Do you know Elon Musk, the guy whose decision to replace the blue bird with a Shiba Inu, by the way, triggered a 30% rise of Dogecoin? Forget about him. Our new icon and the wealthiest person in the world is Bernard Arnault, the founder and CEO of Louis Vuitton Moët Hennessy (or just LVMH). His fortune has been growing along with the LVMH stock price – so, maybe it’s a good idea to buy those shares and overtake Musk (or, at the least, make some profit)?
We all know those videos where two incredibly beautiful people start kissing while riding up in an elevator. Just when it seems like a popup is about to appear demanding an age verification, it turns out you're watching an ad for a luxury perfume. And, most likely, this is the perfume of one of the brands owned by LVMH.
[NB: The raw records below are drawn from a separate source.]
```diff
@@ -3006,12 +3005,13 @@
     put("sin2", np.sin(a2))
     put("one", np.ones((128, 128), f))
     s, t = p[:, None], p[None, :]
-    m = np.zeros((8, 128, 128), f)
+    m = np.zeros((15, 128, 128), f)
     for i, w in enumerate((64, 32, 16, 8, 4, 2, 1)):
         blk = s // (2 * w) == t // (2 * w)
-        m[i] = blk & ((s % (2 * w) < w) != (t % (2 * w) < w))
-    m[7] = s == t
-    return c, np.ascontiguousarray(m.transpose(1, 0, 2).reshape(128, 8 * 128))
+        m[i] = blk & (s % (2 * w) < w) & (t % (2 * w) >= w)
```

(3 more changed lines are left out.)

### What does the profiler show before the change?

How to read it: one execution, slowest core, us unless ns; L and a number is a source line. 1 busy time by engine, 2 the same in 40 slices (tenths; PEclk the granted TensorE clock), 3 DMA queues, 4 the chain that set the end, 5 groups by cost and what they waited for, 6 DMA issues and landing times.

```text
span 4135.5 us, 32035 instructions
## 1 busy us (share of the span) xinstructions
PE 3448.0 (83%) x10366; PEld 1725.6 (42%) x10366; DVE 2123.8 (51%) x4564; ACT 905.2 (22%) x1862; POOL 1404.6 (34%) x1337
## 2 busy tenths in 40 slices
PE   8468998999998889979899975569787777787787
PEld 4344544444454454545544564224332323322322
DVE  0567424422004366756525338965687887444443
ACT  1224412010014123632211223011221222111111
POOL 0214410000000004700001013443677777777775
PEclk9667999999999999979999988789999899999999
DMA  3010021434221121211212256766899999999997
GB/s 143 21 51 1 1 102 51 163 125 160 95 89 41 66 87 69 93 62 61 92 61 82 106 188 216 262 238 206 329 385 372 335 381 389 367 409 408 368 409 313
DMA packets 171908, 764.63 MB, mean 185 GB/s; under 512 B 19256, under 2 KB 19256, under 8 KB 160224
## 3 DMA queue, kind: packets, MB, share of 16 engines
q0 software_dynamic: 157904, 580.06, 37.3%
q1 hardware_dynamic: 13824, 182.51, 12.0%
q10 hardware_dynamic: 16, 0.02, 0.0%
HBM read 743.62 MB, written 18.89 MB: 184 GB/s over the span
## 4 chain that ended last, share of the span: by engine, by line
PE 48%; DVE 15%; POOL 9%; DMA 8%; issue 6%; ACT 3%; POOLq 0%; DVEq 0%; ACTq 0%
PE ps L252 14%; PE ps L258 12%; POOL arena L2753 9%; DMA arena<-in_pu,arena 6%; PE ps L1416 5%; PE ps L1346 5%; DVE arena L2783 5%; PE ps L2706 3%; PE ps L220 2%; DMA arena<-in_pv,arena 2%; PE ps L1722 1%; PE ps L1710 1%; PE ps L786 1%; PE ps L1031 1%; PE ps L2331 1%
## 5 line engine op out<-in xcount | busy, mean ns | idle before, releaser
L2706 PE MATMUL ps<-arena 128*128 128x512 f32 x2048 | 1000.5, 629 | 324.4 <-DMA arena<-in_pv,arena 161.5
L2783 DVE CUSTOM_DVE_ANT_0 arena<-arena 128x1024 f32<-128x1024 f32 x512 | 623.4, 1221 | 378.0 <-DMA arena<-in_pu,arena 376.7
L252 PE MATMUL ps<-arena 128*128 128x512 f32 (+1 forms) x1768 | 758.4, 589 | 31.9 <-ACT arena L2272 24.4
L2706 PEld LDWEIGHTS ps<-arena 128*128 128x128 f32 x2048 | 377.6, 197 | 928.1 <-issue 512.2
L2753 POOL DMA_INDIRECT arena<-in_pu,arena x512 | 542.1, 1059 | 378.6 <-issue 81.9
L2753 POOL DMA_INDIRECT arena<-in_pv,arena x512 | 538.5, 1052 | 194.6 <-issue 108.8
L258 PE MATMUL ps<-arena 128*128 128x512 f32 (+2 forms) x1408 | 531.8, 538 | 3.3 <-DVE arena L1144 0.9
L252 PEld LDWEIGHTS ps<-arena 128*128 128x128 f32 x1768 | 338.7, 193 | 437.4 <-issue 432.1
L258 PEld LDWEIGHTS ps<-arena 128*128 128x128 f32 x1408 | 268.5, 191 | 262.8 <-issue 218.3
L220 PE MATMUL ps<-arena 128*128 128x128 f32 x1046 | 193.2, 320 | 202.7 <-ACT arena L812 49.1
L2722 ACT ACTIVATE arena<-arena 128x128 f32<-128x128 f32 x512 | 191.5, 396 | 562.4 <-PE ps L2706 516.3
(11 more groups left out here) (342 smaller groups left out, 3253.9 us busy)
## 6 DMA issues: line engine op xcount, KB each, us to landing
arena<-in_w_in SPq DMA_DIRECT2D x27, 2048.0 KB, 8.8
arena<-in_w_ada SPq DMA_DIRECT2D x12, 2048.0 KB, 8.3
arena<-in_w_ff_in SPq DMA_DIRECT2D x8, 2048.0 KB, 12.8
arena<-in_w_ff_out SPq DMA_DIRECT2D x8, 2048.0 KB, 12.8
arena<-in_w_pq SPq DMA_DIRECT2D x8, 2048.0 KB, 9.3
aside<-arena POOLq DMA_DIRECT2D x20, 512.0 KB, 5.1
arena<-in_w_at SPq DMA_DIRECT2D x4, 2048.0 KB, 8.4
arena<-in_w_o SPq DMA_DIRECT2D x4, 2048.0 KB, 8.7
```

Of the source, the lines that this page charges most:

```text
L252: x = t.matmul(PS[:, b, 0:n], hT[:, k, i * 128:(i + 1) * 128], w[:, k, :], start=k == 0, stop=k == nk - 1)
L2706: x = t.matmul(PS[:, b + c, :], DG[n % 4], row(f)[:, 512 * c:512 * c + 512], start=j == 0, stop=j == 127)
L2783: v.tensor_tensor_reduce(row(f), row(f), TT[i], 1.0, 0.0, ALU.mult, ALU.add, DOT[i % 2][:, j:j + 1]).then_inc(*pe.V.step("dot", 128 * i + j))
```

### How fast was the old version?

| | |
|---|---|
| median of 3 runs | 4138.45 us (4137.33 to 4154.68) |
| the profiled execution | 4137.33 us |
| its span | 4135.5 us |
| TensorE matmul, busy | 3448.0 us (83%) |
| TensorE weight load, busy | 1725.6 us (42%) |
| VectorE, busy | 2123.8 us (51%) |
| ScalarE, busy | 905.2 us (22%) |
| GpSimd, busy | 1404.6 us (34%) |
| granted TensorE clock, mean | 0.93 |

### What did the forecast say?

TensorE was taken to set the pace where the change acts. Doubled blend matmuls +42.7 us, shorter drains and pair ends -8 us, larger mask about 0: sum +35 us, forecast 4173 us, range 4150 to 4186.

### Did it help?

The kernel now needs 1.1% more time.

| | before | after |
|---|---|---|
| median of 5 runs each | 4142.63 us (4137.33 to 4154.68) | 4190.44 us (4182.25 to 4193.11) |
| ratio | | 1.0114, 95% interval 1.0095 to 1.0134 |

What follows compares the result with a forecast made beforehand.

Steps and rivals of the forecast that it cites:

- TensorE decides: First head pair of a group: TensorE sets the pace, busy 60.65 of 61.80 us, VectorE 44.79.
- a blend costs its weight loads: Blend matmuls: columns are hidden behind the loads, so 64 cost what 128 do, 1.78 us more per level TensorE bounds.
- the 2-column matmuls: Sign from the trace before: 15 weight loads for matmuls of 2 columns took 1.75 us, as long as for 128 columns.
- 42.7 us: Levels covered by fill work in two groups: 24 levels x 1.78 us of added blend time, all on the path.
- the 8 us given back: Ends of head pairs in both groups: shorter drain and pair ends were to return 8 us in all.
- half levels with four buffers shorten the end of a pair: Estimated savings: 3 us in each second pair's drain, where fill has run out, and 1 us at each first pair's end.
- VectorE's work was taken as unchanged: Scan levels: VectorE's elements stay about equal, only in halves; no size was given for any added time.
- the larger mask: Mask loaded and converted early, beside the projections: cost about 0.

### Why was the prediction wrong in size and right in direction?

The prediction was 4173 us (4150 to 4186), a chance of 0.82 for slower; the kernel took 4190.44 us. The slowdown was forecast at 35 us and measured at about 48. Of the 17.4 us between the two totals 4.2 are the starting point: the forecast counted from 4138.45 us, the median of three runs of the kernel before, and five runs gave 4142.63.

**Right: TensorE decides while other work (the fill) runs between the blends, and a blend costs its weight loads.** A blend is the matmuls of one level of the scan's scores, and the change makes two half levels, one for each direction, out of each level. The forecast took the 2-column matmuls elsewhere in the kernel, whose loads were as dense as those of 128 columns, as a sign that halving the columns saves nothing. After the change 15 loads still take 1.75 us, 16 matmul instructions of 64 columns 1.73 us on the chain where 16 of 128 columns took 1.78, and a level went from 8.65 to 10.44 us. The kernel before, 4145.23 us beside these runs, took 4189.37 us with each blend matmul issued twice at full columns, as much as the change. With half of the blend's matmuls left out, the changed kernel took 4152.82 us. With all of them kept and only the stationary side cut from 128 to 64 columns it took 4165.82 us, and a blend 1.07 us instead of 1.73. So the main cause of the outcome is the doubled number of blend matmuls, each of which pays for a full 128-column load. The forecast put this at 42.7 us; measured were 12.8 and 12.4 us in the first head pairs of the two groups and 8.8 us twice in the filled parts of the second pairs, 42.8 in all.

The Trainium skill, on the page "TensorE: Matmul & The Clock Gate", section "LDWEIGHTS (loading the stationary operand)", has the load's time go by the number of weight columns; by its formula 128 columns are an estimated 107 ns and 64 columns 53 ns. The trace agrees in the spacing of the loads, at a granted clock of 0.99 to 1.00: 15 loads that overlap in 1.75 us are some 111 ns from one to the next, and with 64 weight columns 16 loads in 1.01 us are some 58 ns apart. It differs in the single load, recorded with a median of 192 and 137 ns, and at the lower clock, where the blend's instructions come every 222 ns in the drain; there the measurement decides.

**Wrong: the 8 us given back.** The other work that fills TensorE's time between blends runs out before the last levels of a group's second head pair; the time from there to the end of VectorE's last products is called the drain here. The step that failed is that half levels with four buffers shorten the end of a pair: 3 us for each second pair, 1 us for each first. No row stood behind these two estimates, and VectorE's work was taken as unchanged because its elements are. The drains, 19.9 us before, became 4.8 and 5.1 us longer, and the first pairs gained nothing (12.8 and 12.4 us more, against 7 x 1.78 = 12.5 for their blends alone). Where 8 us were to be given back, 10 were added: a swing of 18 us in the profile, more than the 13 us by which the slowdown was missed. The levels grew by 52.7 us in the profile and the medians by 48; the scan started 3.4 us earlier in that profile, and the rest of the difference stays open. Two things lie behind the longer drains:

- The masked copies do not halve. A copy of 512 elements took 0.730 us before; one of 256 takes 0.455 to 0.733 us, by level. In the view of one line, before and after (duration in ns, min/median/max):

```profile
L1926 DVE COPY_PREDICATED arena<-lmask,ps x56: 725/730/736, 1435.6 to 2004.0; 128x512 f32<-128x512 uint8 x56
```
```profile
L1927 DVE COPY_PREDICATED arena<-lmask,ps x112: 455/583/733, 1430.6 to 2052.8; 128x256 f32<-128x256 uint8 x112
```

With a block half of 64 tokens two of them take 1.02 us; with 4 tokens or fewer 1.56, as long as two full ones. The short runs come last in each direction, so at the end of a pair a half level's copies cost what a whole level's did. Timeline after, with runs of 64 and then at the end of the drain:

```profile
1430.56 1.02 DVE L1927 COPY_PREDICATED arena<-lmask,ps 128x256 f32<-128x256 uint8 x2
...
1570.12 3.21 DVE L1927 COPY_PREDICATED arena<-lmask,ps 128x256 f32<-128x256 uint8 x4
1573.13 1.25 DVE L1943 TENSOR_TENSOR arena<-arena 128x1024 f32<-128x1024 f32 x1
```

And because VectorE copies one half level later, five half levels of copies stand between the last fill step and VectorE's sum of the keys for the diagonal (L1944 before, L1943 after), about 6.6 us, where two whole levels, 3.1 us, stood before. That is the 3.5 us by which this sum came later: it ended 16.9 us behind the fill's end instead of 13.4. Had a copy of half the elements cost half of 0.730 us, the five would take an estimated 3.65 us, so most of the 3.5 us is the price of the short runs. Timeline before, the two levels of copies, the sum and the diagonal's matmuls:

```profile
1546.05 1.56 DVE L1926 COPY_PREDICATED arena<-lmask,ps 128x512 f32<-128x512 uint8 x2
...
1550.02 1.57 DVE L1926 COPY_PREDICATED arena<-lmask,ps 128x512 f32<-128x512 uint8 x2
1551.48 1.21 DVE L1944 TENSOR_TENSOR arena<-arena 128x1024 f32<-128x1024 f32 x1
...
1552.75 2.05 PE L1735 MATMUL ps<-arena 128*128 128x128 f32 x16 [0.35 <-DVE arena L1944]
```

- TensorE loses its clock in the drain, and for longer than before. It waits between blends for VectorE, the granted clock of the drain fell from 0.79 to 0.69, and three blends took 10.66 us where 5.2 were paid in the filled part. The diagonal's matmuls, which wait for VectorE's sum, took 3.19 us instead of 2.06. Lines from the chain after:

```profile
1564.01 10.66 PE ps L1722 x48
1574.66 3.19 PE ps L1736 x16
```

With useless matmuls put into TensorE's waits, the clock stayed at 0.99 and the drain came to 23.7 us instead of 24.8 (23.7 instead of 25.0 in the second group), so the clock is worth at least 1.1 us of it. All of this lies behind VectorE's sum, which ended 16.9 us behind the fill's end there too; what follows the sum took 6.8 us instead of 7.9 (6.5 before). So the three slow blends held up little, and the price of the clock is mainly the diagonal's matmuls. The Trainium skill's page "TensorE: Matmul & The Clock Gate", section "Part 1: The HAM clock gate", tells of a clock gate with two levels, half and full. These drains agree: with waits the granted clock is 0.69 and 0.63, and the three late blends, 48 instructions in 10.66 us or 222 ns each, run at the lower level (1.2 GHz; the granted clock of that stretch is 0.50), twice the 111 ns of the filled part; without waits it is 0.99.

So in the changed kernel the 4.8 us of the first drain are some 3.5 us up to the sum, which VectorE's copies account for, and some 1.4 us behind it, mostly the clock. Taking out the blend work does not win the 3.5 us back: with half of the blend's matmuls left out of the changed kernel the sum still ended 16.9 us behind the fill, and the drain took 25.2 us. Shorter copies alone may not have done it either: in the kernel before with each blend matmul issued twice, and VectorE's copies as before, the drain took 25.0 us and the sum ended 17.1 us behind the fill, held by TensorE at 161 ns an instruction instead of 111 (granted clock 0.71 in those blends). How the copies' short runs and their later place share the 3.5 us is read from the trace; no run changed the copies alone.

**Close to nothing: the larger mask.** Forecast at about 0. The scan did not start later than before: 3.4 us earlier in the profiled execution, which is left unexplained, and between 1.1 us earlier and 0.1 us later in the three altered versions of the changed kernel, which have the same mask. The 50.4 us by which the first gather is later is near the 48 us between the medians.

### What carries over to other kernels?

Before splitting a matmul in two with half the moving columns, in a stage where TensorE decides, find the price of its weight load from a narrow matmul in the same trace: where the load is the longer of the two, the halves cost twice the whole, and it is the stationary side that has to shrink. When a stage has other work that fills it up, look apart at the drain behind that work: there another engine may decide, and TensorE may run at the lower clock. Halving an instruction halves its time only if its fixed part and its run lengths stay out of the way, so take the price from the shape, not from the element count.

Bernard Arnault’s company includes various well-known and expensive brands managed under six branches: Fashion Group, Wines and Spirits, Perfumes and Cosmetics, Watches and Jewelry, Selective Distribution, and Other Activities. LVMH manages 75 prestigious brands. These include Tiffany & Co., Christian Dior, Fendi, Givenchy, Marc Jacobs, Stella McCartney, Loewe, Loro Piana, Kenzo, Celine and lots of other lavish names, which are now a part of the cultural legacy (no matter how pompously it sounds).
But we are connoisseurs of another art, the art of figures. It's not the brands that matter to us, it's the charts. In the last five years, they have gained 215%. Also, if you want to profit from various market movements, you can use special trading tools. For example, the economic calendar will help you mark all major economic events and react to them in time.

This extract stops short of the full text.